(Stored data)
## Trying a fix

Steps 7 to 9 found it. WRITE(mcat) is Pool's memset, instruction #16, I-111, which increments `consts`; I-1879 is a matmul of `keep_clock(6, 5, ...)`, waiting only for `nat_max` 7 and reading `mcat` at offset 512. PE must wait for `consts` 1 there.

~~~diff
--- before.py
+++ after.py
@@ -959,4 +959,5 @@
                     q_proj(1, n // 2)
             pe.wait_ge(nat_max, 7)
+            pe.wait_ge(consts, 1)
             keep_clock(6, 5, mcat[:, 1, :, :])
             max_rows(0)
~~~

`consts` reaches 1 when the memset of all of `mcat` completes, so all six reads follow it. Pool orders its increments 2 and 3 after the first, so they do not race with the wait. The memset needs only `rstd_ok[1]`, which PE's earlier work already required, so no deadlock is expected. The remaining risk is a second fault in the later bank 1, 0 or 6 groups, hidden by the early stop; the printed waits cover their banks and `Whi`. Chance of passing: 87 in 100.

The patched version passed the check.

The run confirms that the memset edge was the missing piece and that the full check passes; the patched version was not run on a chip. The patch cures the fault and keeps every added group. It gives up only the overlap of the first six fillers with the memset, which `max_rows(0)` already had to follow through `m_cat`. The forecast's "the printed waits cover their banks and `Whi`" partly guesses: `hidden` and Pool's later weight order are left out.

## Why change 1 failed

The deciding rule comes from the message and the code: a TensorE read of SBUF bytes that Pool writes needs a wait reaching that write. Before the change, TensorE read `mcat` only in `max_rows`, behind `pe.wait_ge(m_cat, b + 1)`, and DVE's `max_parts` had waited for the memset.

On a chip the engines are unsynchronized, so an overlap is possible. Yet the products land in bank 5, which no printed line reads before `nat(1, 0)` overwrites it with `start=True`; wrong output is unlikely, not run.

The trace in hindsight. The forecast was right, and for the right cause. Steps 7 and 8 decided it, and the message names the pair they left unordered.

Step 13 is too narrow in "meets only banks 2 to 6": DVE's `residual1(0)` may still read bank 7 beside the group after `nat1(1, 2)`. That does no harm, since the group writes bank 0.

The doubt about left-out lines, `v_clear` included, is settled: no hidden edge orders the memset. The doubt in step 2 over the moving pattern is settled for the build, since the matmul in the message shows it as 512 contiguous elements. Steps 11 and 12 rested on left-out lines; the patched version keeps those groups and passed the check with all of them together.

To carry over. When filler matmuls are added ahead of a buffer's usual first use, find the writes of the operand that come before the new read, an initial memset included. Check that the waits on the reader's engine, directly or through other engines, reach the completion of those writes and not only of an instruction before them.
...
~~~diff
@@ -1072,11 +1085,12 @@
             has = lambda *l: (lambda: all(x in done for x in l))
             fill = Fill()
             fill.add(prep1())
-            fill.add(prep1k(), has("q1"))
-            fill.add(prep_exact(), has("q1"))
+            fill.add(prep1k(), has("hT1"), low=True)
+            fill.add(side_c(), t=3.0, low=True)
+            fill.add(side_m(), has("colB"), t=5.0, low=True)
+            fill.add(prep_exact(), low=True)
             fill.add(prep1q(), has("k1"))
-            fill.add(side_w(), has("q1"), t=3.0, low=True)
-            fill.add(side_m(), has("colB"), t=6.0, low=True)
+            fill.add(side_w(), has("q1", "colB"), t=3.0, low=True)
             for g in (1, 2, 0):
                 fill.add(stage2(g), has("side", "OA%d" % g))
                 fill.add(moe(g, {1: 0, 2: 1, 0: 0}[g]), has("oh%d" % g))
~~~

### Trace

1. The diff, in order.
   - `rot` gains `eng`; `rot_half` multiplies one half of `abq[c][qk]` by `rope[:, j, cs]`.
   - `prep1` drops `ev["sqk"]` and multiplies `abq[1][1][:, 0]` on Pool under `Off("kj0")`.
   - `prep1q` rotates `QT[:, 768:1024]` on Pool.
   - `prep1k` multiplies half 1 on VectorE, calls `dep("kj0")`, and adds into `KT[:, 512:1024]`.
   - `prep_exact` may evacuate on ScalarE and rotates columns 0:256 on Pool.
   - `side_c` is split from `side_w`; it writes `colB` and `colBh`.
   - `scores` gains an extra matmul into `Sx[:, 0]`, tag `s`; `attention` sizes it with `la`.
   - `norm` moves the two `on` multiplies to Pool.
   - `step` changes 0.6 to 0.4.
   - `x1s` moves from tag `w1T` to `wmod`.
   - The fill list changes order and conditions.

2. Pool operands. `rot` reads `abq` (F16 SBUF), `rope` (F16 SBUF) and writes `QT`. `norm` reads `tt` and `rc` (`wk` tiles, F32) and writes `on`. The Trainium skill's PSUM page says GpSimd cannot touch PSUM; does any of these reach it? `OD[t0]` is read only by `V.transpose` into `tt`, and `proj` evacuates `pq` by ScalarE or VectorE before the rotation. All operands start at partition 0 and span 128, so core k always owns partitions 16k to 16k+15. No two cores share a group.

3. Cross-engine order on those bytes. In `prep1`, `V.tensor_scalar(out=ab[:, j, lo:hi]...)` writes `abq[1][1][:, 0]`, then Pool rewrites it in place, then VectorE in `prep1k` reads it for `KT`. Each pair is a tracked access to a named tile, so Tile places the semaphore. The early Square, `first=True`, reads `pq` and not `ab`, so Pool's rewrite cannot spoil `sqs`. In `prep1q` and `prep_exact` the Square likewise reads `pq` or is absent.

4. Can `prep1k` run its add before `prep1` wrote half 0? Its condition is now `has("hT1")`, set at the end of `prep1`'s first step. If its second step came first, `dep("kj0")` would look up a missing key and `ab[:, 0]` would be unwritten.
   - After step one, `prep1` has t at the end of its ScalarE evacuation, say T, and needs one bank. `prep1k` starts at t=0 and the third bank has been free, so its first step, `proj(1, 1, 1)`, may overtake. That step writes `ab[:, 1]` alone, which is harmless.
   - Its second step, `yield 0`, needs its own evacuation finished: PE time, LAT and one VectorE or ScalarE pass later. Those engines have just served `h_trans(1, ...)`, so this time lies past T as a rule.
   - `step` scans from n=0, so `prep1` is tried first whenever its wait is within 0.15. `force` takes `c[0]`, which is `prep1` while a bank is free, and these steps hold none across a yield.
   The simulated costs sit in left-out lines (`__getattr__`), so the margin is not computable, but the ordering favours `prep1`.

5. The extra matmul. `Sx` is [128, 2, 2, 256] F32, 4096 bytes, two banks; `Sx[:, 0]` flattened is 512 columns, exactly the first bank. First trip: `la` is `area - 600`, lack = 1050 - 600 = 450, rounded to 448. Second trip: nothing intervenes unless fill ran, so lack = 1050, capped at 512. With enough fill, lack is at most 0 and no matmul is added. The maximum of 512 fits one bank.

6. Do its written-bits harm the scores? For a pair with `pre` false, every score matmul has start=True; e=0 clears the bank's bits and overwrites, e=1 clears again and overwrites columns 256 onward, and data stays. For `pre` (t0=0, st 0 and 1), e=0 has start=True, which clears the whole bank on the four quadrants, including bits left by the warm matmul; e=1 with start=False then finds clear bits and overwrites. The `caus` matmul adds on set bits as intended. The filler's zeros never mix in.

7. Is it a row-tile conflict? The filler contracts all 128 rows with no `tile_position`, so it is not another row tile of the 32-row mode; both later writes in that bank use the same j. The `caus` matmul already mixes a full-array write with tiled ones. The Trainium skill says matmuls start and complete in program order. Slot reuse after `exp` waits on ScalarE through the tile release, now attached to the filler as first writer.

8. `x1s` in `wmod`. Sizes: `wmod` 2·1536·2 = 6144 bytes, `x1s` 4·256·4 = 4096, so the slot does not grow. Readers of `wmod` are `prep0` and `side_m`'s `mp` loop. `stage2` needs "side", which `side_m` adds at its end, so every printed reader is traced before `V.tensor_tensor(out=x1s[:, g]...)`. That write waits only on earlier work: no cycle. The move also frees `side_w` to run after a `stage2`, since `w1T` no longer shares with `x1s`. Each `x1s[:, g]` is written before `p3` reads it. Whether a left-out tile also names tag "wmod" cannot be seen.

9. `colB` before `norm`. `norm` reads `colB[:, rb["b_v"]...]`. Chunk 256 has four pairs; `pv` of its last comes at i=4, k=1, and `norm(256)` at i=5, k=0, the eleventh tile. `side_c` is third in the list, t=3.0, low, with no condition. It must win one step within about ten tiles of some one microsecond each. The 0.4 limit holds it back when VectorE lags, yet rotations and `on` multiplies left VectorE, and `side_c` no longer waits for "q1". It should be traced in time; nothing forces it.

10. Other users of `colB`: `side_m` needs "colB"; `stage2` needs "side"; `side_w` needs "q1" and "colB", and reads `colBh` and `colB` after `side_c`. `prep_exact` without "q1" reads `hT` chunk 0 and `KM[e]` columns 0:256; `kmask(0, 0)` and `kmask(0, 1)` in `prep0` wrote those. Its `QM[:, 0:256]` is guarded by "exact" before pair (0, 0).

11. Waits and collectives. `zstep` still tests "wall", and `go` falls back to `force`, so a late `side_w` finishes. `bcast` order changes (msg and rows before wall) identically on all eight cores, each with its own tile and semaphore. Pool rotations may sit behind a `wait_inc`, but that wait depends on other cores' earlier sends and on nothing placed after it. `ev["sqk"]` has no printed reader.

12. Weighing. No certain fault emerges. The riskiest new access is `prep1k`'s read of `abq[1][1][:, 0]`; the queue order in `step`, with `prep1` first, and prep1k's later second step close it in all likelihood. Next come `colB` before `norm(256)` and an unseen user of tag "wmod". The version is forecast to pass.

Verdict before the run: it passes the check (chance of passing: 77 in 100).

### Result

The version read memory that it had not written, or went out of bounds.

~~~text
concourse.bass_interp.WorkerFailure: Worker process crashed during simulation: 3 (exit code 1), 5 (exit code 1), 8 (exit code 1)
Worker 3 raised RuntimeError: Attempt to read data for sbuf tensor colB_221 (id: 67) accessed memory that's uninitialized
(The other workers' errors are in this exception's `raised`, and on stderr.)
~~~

_What to produce_. What you give back should be only the lines of the records above, starting at the line with "is split from" and ending at the line with "would be unwritten.", restated word for word.

_Task solution_.
   - `side_c` is split from `side_w`; it writes `colB` and `colBh`.
   - `scores` gains an extra matmul into `Sx[:, 0]`, tag `s`; `attention` sizes it with `la`.
   - `norm` moves the two `on` multiplies to Pool.
   - `step` changes 0.6 to 0.4.
   - `x1s` moves from tag `w1T` to `wmod`.
   - The fill list changes order and conditions.

2. Pool operands. `rot` reads `abq` (F16 SBUF), `rope` (F16 SBUF) and writes `QT`. `norm` reads `tt` and `rc` (`wk` tiles, F32) and writes `on`. The Trainium skill's PSUM page says GpSimd cannot touch PSUM; does any of these reach it? `OD[t0]` is read only by `V.transpose` into `tt`, and `proj` evacuates `pq` by ScalarE or VectorE before the rotation. All operands start at partition 0 and span 128, so core k always owns partitions 16k to 16k+15. No two cores share a group.

3. Cross-engine order on those bytes. In `prep1`, `V.tensor_scalar(out=ab[:, j, lo:hi]...)` writes `abq[1][1][:, 0]`, then Pool rewrites it in place, then VectorE in `prep1k` reads it for `KT`. Each pair is a tracked access to a named tile, so Tile places the semaphore. The early Square, `first=True`, reads `pq` and not `ab`, so Pool's rewrite cannot spoil `sqs`. In `prep1q` and `prep_exact` the Square likewise reads `pq` or is absent.

4. Can `prep1k` run its add before `prep1` wrote half 0? Its condition is now `has("hT1")`, set at the end of `prep1`'s first step. If its second step came first, `dep("kj0")` would look up a missing key and `ab[:, 0]` would be unwritten.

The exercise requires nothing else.